ACTIVITY
Wherever a line in the records contains the word "picked", return that line.

SUPPLIED DATA
■ ■ ■
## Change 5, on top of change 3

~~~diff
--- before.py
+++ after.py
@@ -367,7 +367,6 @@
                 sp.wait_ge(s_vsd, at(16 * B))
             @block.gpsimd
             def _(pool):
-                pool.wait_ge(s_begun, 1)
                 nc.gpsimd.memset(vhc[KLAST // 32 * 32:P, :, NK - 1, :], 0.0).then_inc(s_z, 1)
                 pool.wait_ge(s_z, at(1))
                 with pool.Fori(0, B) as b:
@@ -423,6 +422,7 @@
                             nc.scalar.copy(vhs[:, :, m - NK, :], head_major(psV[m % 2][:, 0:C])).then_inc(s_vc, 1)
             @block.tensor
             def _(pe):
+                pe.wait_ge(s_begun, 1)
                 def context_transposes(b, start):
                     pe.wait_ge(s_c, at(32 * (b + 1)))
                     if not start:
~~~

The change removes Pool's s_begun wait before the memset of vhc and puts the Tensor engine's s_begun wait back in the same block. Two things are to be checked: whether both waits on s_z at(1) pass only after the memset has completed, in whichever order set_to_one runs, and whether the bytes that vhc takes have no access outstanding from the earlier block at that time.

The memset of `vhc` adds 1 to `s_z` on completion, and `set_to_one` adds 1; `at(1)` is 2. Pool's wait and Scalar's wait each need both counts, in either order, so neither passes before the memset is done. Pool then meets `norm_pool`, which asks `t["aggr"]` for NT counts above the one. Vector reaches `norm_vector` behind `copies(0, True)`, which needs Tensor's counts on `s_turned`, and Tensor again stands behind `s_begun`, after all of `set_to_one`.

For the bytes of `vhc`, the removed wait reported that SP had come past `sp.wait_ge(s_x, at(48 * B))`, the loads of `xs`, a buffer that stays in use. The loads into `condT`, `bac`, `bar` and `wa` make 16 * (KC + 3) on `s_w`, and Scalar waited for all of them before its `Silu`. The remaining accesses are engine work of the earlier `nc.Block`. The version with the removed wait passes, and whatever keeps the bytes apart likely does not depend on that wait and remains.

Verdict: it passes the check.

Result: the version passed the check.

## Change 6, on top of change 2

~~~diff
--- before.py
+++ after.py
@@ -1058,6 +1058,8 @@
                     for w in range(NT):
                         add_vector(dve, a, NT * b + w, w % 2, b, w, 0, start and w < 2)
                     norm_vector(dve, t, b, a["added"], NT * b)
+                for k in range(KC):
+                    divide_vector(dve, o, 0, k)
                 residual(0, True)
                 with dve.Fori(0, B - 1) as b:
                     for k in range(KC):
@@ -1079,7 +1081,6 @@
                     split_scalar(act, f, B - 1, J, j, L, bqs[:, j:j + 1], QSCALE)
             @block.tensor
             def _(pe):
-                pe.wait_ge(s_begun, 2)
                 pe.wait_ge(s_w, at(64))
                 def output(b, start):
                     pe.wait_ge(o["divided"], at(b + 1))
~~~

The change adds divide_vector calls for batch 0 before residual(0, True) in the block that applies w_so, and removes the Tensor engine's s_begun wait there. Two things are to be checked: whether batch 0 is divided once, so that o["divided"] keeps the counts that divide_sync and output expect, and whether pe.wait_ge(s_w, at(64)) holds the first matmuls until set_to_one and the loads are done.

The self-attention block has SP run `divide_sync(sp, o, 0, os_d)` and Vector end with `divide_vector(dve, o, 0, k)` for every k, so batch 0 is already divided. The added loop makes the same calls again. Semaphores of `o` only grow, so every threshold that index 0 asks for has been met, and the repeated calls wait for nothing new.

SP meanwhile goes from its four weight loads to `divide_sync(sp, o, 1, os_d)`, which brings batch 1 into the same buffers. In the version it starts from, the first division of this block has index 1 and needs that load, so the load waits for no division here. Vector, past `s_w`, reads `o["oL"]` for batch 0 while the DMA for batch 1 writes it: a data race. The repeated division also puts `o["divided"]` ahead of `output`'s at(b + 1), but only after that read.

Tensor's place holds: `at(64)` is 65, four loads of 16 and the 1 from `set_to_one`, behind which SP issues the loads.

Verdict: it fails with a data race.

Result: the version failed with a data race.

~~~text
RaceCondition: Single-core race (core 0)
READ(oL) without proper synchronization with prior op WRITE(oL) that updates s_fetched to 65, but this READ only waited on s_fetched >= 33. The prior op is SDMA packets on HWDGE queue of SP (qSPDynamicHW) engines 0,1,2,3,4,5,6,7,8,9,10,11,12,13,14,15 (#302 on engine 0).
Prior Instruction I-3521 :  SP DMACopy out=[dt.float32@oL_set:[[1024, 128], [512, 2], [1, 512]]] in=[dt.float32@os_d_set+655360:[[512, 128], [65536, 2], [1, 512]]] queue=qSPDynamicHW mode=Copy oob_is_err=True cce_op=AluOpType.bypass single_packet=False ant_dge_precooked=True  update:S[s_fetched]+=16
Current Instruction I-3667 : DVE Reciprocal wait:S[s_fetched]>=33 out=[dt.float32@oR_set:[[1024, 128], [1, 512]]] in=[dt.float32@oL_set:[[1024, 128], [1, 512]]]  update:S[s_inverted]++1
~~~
■ ■ ■
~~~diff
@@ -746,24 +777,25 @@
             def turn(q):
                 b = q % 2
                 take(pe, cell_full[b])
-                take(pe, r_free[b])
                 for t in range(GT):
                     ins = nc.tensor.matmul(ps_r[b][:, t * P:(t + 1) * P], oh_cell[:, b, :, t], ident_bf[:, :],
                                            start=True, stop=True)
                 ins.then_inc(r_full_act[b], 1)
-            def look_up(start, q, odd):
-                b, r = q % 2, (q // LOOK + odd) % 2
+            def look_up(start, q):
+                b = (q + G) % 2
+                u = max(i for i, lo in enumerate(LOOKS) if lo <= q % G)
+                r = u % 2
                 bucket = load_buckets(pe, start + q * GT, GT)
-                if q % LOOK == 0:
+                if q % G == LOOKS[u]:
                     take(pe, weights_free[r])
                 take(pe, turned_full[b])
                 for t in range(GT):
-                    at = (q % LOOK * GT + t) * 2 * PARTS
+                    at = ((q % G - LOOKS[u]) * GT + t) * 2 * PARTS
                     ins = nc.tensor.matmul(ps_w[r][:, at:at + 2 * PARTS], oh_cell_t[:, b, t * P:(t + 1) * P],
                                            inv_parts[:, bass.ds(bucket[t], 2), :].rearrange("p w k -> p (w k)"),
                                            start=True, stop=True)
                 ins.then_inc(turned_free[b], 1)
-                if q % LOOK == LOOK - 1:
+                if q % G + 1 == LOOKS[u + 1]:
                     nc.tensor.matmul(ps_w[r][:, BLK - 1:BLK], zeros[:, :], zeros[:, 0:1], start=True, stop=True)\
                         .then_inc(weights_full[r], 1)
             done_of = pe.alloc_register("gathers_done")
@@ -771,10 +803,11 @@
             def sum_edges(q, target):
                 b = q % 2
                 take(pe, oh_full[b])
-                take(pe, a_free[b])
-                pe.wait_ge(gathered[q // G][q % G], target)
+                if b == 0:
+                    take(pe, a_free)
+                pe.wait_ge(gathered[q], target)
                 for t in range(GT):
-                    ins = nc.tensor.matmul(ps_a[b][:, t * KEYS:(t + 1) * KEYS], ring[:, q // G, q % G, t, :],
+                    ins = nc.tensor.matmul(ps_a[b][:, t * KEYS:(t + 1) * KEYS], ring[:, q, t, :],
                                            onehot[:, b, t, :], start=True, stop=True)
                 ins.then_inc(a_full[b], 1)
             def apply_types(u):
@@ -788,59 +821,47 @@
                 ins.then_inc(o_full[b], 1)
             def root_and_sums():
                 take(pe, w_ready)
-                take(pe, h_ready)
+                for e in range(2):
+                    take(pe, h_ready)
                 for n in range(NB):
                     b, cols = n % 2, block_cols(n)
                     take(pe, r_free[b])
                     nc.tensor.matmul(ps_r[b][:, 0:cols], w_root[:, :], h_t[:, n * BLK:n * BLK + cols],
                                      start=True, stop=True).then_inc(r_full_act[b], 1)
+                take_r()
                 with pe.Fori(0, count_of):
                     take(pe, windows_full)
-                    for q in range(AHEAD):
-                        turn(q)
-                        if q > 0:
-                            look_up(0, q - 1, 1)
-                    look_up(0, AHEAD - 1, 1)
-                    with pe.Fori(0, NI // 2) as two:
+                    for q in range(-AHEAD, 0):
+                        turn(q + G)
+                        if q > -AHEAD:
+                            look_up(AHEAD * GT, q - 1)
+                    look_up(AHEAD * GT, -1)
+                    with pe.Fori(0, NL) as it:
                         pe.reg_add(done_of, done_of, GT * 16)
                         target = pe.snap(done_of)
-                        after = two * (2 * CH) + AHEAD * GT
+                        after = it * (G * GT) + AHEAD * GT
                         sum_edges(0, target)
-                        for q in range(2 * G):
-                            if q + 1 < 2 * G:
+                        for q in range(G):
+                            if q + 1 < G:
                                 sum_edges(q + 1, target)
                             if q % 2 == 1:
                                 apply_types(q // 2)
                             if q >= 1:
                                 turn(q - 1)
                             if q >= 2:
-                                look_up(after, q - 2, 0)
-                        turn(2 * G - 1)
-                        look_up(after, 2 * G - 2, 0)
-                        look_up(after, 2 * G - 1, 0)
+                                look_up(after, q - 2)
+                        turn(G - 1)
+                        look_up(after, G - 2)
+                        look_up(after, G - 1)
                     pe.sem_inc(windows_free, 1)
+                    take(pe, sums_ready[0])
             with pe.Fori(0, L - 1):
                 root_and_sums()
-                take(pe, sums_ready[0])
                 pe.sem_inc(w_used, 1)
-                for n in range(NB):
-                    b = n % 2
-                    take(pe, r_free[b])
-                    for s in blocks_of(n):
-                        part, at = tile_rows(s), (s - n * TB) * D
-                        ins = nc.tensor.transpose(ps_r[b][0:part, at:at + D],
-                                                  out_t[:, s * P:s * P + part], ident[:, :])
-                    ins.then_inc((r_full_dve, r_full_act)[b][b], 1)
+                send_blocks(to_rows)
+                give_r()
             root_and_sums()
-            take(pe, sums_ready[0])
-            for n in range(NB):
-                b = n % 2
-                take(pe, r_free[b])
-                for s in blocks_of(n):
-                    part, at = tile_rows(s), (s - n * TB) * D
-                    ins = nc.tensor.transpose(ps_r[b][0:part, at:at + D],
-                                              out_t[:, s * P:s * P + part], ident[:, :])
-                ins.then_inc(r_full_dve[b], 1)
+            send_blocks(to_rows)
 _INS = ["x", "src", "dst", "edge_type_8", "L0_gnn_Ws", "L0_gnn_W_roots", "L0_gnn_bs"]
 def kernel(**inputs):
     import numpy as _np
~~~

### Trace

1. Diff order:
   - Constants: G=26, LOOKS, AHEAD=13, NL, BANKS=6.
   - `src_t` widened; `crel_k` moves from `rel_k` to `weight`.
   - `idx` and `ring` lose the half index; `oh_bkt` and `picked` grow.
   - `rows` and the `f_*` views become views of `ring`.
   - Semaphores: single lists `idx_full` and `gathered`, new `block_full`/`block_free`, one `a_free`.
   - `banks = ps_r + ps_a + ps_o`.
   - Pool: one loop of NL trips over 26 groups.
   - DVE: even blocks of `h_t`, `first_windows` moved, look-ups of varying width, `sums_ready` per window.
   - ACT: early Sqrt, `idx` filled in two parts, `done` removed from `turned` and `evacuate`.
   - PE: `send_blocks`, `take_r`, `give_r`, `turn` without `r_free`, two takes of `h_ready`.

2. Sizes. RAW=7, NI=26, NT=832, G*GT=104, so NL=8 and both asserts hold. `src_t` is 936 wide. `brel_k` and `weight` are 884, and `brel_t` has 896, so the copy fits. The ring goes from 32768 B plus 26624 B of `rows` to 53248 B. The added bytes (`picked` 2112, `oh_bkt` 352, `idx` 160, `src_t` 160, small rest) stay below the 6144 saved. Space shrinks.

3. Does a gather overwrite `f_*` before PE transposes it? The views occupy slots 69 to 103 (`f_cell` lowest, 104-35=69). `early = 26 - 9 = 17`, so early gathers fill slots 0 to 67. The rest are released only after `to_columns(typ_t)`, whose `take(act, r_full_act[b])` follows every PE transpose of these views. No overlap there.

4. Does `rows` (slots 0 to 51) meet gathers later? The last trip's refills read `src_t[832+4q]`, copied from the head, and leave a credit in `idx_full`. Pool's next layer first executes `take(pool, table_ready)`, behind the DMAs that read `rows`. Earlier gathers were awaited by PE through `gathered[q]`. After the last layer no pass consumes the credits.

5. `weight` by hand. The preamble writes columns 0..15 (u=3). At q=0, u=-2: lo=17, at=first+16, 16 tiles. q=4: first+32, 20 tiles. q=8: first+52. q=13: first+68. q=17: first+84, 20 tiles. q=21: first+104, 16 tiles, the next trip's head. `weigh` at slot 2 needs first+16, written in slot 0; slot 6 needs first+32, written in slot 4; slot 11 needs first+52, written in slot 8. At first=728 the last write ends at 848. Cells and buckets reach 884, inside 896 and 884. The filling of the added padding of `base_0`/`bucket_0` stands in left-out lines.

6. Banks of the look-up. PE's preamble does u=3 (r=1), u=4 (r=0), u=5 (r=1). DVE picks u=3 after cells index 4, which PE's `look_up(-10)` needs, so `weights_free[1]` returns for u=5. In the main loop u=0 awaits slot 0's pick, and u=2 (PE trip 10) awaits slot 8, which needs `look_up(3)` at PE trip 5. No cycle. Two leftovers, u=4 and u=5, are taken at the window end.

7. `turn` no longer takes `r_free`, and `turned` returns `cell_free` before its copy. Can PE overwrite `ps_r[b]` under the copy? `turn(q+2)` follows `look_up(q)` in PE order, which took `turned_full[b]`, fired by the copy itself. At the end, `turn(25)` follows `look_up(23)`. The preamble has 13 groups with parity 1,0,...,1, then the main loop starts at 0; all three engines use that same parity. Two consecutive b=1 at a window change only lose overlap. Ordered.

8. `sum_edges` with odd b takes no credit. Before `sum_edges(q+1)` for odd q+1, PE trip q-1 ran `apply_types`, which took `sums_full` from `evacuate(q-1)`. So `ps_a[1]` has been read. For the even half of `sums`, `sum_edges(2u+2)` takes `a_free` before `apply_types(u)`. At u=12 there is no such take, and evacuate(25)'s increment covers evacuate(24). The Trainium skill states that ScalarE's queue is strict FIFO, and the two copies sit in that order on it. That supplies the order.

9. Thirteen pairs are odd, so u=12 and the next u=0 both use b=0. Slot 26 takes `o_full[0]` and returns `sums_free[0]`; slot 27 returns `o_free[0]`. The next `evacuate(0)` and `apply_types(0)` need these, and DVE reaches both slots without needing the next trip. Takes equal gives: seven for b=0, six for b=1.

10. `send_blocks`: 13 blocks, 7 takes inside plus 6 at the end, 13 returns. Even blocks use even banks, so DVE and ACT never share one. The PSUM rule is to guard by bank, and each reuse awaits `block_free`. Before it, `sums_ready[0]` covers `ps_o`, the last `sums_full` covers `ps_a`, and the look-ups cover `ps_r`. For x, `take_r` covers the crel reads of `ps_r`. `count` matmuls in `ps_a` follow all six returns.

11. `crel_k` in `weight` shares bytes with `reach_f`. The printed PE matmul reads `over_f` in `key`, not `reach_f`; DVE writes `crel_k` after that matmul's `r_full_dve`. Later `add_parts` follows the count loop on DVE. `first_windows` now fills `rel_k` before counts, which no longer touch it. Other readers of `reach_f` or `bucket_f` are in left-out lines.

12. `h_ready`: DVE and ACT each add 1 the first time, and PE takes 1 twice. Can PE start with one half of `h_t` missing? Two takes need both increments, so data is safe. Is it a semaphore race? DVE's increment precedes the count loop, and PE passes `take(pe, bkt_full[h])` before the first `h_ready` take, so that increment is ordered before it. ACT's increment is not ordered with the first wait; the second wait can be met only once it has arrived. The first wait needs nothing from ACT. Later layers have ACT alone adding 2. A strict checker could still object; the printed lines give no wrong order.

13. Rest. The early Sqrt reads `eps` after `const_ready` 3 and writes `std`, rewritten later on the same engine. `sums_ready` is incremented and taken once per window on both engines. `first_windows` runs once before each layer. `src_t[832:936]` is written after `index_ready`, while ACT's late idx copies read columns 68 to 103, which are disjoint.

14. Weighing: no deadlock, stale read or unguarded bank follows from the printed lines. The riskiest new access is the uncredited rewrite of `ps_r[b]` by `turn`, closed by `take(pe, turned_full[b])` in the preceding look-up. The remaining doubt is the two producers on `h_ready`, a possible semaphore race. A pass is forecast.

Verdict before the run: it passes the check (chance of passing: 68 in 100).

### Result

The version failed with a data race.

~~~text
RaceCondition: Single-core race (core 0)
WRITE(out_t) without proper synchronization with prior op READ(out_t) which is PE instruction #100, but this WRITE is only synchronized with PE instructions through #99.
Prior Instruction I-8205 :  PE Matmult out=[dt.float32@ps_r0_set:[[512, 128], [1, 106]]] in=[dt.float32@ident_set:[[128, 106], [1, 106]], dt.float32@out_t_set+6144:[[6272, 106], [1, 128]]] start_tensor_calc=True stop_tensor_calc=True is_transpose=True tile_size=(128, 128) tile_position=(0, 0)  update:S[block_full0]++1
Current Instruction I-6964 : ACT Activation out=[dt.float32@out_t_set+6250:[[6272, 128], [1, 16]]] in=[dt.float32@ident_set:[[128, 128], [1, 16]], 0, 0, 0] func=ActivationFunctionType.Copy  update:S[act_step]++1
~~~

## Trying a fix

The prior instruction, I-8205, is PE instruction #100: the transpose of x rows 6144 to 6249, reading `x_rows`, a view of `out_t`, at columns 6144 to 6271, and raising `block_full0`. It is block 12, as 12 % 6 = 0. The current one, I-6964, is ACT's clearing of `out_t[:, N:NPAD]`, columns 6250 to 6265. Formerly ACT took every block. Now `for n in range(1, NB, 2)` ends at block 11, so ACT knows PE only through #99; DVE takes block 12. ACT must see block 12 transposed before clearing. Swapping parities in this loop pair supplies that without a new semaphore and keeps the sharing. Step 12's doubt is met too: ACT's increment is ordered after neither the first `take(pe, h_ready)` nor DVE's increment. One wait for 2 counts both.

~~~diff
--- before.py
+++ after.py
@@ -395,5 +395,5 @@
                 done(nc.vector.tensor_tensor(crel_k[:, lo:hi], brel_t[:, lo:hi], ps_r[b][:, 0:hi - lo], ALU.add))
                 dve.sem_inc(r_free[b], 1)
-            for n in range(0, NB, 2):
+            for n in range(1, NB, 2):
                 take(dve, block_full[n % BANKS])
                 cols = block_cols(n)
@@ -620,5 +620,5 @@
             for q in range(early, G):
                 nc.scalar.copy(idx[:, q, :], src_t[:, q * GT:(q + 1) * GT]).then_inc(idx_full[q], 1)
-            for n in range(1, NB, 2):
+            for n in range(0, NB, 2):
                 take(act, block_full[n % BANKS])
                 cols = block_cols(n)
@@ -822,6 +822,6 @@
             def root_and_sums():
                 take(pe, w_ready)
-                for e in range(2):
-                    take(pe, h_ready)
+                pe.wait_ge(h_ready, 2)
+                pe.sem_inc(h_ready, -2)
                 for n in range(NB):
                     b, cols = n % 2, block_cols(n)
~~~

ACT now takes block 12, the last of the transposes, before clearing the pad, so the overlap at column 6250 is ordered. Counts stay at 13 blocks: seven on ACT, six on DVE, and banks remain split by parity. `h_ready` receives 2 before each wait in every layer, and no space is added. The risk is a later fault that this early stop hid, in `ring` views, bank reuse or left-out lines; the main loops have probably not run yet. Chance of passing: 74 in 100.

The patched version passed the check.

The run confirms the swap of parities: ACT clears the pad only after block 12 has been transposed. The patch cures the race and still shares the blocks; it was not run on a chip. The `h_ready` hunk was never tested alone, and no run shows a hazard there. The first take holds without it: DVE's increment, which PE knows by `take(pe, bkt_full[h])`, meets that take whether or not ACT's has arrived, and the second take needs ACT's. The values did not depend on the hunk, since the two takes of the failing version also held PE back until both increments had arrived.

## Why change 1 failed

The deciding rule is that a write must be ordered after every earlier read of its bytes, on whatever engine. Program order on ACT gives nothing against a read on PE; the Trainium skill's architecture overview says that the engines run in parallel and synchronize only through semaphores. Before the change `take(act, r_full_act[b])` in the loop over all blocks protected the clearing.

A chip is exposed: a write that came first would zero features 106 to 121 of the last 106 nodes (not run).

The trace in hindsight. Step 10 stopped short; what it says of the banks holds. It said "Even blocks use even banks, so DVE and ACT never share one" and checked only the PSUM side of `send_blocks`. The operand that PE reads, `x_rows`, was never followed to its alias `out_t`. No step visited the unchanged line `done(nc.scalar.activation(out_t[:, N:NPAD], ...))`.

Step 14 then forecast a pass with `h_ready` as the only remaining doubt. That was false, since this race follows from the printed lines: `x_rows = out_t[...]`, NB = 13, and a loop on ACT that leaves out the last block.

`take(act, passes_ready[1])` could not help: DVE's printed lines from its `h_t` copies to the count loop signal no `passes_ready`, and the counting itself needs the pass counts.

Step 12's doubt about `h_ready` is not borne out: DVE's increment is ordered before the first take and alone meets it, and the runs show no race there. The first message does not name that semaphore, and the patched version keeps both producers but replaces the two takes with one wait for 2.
■ ■ ■
YOUR RESPONSE
   - `idx` and `ring` lose the half index; `oh_bkt` and `picked` grow.
2. Sizes. RAW=7, NI=26, NT=832, G*GT=104, so NL=8 and both asserts hold. `src_t` is 936 wide. `brel_k` and `weight` are 884, and `brel_t` has 896, so the copy fits. The ring goes from 32768 B plus 26624 B of `rows` to 53248 B. The added bytes (`picked` 2112, `oh_bkt` 352, `idx` 160, `src_t` 160, small rest) stay below the 6144 saved. Space shrinks.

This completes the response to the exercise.